See [open-questions.md](open-questions.md) OQ-01 for whether to further
restrict cipher suites beyond rustls defaults.
### ServerConfig Construction
For manual mode, the `ServerConfig` is built with `with_no_client_auth()` and
`with_single_cert()`, loading the certificate chain and private key from disk.
For ACME mode, the `ServerConfig` is built with `with_cert_resolver()`, passing
the `ResolvesServerCertAcme` resolver. The ACME TLS-ALPN-01 protocol identifier
(`acme-tls/1`) must be registered in the `alpn_protocols` list so the server
can respond to TLS-ALPN-01 challenges.
Both modes use the `aws_lc_rs` crypto provider with safe default protocol
versions (TLS 1.2 and TLS 1.3).
## SNI-Based Certificate Selection
### Current (Single Domain)
For single-domain setups, SNI selection is trivial: there's only one
certificate, so `with_single_cert()` or `ResolvesServerCertAcme` (which
handles the domain) is sufficient.
### Future (Multi-Domain)
When multiple domains are served, SNI selection works as follows:
1. **TLS handshake**: The client sends the SNI extension indicating which
hostname it's connecting to.
2. **Certificate resolution**: In ACME mode, `ResolvesServerCertAcme` handles
this automatically — it stores certificates keyed by domain. In manual mode,
a custom `ResolvesServerCert` implementation maps SNI hostname to the
correct `CertifiedKey`.
3. **HTTP routing**: After the TLS handshake, axum's `Host` extractor routes
the request to the correct site handler based on the `Host` header.
This is the same pattern nginx uses — SNI selects the cert during TLS, then
`Host` header selects the server block. In manual mode, a `ResolvesServerCert`
implementation maps SNI hostname to the correct `CertifiedKey`.
## HTTP Listener (Port 80)
The HTTP listener on port 80 is a plain TCP listener with no TLS. It has one
job: redirect all requests to the HTTPS equivalent.

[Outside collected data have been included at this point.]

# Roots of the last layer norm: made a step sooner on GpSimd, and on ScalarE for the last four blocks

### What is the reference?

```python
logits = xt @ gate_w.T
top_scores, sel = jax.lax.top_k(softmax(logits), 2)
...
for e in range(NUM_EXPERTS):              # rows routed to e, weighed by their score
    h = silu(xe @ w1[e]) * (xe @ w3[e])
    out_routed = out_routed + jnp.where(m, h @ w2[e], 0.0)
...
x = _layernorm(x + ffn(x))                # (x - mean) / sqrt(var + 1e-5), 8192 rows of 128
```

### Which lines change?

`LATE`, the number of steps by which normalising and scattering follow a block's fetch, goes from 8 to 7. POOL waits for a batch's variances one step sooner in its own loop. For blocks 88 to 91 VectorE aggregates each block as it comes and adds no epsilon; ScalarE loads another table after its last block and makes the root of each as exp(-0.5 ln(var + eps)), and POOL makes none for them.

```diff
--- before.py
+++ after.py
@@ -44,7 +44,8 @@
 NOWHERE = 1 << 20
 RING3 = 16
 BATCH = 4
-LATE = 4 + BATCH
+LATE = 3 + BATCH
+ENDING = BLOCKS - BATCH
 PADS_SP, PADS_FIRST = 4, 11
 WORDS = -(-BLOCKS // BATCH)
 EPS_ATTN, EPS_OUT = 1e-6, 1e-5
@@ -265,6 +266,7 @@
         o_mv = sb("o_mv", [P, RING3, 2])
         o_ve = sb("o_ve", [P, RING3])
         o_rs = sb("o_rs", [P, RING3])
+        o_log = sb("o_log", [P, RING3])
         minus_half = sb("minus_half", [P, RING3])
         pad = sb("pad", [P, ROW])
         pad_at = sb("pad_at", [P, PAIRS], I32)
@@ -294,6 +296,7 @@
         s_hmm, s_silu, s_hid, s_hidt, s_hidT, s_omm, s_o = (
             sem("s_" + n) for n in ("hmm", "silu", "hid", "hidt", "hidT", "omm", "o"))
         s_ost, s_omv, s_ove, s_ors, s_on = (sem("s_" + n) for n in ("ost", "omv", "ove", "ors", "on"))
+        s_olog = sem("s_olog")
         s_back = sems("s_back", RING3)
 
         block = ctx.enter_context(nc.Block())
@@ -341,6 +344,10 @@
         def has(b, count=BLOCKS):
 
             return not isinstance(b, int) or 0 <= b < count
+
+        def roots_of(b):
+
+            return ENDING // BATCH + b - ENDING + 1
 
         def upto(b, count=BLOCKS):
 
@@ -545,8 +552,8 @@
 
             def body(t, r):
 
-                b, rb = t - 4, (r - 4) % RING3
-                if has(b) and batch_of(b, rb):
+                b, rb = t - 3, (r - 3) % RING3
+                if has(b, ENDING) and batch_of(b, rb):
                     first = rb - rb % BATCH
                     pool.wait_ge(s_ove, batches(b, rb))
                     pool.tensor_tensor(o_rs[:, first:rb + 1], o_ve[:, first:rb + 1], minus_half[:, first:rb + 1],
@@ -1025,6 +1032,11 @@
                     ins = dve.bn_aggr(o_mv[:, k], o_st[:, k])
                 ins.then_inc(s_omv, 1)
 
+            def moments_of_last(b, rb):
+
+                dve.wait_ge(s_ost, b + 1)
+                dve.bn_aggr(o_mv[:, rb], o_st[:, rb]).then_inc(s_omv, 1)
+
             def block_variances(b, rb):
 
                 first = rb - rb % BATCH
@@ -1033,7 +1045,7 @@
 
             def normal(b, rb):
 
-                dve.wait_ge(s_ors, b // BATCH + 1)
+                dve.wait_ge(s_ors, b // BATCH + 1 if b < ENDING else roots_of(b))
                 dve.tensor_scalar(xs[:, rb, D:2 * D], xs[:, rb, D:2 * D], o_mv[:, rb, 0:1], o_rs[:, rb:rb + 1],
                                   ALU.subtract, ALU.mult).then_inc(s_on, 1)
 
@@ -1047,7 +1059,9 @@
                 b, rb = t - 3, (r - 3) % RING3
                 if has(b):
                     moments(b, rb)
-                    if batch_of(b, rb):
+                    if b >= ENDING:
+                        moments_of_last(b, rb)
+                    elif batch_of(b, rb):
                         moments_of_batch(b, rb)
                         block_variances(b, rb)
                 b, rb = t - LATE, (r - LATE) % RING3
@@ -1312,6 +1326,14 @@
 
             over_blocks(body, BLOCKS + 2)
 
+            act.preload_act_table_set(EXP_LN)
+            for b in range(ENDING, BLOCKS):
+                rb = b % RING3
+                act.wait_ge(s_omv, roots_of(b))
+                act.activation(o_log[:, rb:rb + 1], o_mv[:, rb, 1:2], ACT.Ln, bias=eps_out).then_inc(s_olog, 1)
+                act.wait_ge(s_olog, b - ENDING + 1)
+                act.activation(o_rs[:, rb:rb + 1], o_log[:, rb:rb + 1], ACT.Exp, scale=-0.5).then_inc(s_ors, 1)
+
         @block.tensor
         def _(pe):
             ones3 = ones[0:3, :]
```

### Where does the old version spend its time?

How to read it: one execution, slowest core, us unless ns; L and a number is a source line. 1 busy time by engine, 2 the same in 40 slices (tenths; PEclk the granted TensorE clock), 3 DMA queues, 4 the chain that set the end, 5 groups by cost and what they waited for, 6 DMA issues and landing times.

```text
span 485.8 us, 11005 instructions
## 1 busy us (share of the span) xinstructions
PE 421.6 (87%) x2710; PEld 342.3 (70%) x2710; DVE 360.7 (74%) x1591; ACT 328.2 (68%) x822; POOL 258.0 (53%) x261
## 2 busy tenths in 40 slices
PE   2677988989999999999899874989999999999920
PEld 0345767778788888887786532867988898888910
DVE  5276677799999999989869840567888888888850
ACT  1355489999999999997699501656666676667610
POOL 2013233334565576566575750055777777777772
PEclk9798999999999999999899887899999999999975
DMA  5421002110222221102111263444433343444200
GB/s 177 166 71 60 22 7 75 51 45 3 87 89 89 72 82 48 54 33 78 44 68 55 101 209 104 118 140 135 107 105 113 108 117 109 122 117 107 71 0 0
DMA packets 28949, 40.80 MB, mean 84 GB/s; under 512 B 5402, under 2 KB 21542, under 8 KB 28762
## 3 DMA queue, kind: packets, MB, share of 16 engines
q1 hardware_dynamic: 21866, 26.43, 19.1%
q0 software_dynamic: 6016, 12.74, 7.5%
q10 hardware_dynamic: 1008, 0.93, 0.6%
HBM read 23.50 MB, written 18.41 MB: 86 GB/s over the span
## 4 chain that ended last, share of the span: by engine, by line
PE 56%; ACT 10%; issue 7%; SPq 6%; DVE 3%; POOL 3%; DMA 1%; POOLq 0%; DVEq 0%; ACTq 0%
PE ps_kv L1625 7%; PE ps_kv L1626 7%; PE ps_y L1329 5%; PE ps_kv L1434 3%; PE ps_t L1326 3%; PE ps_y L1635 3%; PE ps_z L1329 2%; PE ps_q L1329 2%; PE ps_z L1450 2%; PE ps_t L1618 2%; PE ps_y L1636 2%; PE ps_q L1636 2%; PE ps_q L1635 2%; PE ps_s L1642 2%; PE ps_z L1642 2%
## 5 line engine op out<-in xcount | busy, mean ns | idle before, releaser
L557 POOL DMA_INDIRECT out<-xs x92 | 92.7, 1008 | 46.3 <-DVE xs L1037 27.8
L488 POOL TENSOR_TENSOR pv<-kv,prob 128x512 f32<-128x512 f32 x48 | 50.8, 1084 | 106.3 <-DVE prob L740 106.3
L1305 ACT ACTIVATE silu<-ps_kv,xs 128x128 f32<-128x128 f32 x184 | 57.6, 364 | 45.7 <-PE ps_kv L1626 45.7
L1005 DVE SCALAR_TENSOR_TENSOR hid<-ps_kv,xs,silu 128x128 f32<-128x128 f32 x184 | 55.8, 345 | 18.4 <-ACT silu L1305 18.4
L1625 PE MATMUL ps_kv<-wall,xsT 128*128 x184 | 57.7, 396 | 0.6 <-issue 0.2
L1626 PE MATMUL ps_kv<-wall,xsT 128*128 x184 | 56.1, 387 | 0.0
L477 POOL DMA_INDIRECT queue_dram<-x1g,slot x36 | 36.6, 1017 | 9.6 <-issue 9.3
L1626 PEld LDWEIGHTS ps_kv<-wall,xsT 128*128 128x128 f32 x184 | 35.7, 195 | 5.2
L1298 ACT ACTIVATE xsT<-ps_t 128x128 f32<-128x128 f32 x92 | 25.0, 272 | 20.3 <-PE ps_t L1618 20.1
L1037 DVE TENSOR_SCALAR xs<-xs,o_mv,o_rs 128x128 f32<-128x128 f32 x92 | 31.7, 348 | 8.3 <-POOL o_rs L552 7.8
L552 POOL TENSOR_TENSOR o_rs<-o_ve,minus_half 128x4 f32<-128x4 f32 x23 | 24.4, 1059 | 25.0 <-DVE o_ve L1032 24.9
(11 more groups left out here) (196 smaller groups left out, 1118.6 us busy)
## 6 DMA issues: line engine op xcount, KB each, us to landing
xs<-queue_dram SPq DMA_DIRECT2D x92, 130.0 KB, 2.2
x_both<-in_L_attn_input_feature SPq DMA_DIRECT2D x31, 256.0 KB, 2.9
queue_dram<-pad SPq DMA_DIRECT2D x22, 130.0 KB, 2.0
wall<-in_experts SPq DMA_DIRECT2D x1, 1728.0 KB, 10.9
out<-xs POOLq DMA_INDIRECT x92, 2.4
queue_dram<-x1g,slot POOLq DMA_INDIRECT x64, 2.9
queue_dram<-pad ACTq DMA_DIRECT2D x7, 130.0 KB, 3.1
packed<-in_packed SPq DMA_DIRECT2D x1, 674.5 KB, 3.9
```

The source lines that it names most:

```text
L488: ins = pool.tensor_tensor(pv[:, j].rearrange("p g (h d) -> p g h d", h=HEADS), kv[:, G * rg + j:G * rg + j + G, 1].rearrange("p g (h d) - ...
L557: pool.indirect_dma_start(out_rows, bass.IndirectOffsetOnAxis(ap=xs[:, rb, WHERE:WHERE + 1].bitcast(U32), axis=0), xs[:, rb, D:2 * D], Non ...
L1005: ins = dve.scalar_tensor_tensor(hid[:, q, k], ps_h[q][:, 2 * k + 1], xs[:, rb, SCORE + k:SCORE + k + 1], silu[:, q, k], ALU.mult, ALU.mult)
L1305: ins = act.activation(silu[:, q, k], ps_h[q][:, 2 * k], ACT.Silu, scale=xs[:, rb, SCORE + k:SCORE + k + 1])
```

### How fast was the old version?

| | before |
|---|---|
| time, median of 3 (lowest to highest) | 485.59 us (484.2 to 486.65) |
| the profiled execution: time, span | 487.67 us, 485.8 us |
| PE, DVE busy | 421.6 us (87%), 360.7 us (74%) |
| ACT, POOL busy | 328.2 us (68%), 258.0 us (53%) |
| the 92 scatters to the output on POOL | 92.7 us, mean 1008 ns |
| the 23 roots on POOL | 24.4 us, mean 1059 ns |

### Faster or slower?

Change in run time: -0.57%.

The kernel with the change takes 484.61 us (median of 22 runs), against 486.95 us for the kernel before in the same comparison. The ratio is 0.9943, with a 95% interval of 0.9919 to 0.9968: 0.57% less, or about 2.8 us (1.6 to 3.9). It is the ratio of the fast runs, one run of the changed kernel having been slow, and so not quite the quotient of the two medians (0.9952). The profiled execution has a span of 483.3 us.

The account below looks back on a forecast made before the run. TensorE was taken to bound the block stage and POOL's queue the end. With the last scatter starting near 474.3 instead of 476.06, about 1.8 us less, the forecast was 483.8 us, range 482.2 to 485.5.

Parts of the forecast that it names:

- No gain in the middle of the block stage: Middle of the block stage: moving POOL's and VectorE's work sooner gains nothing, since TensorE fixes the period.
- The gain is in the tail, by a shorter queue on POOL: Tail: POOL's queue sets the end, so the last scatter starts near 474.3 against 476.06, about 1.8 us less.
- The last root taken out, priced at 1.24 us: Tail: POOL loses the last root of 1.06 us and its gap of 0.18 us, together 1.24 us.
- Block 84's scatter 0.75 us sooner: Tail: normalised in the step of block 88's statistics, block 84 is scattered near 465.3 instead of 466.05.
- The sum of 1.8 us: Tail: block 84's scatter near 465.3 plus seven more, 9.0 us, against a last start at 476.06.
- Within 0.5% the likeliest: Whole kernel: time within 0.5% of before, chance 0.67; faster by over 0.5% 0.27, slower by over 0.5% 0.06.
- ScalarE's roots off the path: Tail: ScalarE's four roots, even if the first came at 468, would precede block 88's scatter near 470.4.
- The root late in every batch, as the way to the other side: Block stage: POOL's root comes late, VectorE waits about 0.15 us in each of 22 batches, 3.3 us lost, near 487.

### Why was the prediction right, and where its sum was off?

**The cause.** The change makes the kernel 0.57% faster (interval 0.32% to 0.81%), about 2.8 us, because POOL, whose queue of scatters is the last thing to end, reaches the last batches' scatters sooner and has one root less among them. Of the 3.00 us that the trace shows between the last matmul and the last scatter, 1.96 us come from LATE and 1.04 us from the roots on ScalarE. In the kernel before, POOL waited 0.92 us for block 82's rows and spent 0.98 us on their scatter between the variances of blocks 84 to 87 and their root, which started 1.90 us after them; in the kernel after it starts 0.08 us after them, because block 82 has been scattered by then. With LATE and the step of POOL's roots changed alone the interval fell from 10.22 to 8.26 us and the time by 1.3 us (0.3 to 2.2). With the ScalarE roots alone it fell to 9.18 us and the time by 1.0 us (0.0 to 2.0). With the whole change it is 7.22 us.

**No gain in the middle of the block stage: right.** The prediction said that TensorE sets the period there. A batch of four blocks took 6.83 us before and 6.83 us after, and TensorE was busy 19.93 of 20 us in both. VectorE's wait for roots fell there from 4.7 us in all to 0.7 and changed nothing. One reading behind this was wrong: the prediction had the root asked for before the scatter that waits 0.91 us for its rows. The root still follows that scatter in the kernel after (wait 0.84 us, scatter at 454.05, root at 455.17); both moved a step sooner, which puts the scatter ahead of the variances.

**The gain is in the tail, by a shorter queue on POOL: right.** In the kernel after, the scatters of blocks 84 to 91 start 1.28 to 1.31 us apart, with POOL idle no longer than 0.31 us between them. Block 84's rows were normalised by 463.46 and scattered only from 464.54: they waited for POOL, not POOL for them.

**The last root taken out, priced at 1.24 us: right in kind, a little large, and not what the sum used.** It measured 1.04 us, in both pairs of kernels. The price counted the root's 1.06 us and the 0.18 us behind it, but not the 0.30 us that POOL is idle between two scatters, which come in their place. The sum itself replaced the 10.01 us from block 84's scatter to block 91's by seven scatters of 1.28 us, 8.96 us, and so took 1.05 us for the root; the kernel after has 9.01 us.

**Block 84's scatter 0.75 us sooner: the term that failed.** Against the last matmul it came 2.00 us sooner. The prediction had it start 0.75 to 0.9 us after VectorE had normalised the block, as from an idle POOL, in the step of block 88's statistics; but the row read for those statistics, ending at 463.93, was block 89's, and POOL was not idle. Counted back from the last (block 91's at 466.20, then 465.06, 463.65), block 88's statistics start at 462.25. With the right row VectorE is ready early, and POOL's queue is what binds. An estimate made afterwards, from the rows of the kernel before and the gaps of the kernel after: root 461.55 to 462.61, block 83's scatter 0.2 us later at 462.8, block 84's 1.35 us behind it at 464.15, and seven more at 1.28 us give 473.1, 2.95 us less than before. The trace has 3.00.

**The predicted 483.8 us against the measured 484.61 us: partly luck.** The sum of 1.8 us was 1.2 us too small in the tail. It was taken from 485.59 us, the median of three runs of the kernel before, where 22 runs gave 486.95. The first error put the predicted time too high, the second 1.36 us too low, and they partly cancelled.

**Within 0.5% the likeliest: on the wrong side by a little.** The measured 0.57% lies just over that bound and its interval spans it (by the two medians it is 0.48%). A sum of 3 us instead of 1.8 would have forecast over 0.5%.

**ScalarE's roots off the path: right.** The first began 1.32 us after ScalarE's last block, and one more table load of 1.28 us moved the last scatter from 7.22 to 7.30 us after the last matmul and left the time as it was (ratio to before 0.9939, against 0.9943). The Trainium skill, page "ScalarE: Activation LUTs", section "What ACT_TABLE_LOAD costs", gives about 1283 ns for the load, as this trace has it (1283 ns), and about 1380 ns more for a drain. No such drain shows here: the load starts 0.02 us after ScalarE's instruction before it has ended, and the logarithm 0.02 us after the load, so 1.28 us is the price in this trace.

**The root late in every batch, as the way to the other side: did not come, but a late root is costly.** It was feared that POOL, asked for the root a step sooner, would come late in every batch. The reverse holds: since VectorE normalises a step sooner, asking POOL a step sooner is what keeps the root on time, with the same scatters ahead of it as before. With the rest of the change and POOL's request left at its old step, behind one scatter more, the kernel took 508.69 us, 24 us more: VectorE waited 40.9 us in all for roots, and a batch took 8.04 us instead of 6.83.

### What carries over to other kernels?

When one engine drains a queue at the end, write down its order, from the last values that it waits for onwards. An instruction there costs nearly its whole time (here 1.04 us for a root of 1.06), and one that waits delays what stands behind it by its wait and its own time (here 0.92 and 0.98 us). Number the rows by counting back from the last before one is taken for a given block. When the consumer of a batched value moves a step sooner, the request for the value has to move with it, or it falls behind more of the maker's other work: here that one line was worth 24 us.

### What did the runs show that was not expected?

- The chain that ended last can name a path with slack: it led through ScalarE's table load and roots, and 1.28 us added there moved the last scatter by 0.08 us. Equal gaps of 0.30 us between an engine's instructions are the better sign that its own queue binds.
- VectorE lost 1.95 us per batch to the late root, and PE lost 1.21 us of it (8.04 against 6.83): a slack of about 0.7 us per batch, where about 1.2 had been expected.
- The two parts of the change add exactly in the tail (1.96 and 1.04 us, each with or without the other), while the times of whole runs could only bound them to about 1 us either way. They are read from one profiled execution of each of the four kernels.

The listener binds to the same IP address as the TLS listener, but on port 80.
### ACME Challenge Type
The default ACME challenge type is **TLS-ALPN-01**, since the proxy already
listens on port 443. This avoids requiring a separate HTTP-01 challenge server.
HTTP-01 is available as a fallback for environments where TLS-ALPN-01 is not
suitable (e.g., behind a CDN that terminates TLS). When using HTTP-01, the
port 80 listener serves `/.well-known/acme-challenge/{token}` paths for
challenge verification.
## Key Files and Crates
| Component | Crate | Purpose |
|-----------|-------|---------|
| TLS acceptor | `tokio-rustls` 0.26 | Async TLS handshake over TCP streams |
| TLS config | `rustls` 0.23 | ServerConfig, CryptoProvider, cipher suites |
| ACME client | `rustls-acme` 0.12 | Automatic cert provisioning and renewal |
| PEM parsing | `rustls-pemfile` 2 | Load cert/key from PEM files (manual mode) |
| PKI types | `rustls-pki-types` 1 | CertificateDer, PrivateKeyDer |
## Design Decisions
All design decisions are documented as ADRs in [decisions/](decisions/).
| ADR | Decision | Summary |
|-----|----------|---------|
| [004](decisions/004-rustls-acme.md) | ACME-primary cert management | Eliminates certbot; automatic provisioning and renewal |
| [005](decisions/005-tokio-rustls-direct.md) | tokio-rustls directly | Full control over TLS config and ACME resolver integration |
## Open Questions
Open questions are tracked in [open-questions.md](open-questions.md). Key
questions affecting this document:
- **OQ-01**: Should cipher suites be restricted beyond rustls defaults? (open)